I should interject here that there is quite a bit of nudity in The Notorious Bettie Page, more even than I was expecting from a film about a pin-up model. However, it is tastefully presented by an actress that seems ultra comfortable in her body, and was shot by another woman – director Mary Harron – who obviously appreciates the female form. When Mol removes her clothes to frolic in the ocean, the thing that matters most in the scene isn’t the nudity. It’s the way the light catches her modest curves to make her glow, the way the water glistens on the musculature of her legs. It’s clear that these scenes were shot with respect for the female form – though certainly there will be horny boys in the audience who miss the point and scandalized grannies who remember Bettie from their youth.
Perhaps the most scandalous bit of this story, though, is the lack of scandal itself. Bettie Page might have starred in some of the most lascivious bondage photographs of the 1950s, but she apparently believed that her “costumes” were just innocent fun and that God approved of her modeling up to a point. This naiveté almost makes Bettie a sad character, someone so innocent that she doesn’t know how to help herself. Luckily, Mol makes sure to give her just enough spunk that you don’t feel sorry for her.
Secondary characters come and go without forming clear attachments to Bettie.

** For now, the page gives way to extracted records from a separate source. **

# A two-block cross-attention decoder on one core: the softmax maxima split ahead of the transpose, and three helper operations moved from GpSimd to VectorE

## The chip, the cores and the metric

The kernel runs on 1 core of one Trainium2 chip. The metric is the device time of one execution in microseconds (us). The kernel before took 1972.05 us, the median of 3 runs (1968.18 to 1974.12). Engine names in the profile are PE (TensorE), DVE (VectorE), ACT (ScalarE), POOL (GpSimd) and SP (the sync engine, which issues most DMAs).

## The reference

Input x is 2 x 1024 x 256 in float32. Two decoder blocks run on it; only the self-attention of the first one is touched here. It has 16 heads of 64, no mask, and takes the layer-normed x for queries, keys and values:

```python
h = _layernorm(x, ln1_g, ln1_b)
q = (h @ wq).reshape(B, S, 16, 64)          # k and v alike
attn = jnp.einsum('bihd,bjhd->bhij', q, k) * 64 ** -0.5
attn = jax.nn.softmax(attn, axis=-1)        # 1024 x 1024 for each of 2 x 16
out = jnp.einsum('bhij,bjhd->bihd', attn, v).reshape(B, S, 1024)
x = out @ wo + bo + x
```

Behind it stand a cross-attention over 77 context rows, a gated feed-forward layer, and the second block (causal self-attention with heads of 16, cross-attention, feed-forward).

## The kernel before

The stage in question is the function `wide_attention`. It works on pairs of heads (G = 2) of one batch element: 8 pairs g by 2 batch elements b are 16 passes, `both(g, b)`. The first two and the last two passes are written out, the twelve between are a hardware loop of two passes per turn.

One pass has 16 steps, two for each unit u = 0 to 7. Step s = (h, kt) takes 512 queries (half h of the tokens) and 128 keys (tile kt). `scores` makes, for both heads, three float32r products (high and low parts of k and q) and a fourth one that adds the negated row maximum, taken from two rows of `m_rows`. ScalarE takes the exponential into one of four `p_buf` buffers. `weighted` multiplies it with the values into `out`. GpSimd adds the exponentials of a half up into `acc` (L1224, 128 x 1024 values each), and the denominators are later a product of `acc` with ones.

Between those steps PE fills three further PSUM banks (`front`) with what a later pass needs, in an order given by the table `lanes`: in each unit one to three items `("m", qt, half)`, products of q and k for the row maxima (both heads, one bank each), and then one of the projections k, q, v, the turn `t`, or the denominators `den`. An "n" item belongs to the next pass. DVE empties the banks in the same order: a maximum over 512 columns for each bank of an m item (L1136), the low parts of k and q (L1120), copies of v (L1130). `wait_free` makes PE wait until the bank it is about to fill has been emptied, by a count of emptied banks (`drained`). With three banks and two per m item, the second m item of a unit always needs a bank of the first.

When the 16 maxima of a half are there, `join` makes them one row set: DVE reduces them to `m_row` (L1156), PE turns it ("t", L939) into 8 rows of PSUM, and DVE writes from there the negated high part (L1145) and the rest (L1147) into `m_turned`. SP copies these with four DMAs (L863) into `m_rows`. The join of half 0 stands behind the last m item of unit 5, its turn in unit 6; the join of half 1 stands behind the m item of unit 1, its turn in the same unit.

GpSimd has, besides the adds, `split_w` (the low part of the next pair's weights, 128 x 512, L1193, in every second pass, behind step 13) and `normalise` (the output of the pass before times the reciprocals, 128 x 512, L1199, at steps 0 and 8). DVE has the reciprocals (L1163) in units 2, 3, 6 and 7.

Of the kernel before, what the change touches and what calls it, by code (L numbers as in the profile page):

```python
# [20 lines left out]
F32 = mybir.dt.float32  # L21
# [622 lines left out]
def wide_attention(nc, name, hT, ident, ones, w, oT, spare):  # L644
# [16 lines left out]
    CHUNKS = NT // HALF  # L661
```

Postcards to her sister Goldie are filled mostly with “wish you were here” type sentiment, and while the audience can assume the sisters are close, all they know about Goldie is that she’s pretty. Boyfriend Marvin (played by Jonathan Woodward, Joss Whedon’s go-to guest actor) serves only as a catalyst for first alerting Bettie that her pictures are more naughty than she thought, but their relationship is mostly without passion. Fellow model Maxie is nothing more than someone with speaking parts, and it’s unclear whether she and Bettie were close – though you’d think they would be, given the types of light bondage they undertook together.
The two partial exceptions to this would be Irving and Paula Klaw, the brother and sister duo that introduced Bettie to the wonderful world of fetishists. Irving is portrayed by Chris Bauer (seen most recently on TV in Tilt and Johnny Zero) with the delightful nervous sweatiness that would certainly follow a guy who’s trying to peddle smut through the U.S. Postal Service in the 50s. Lili Taylor plays Paula as the tough businesswoman who keeps it together, whether it’s reassuring her models that fetishists are upstanding members of society or convincing her brother that they shouldn’t let a little thing like a Senate investigation interrupt their day-to-day. Even this pair – who were forced to close their business when it was labeled indecent and corrosive of the era’s youth – aren’t given enough oomph, enough zazz to make their story sing.
As a television biopic, this story might have had a chance of exposing something new and interesting about Bettie Page (though it certainly would expose less flesh than the film). Utilizing the cheesy testimonials, unearthed love letters and long-lost home-movie footage so often found on E!, viewers might have learned how Bettie felt about things, or how other people felt about her. The Notorious Bettie Page simply implies how stunning she looked moving through her life, without showing what was underneath.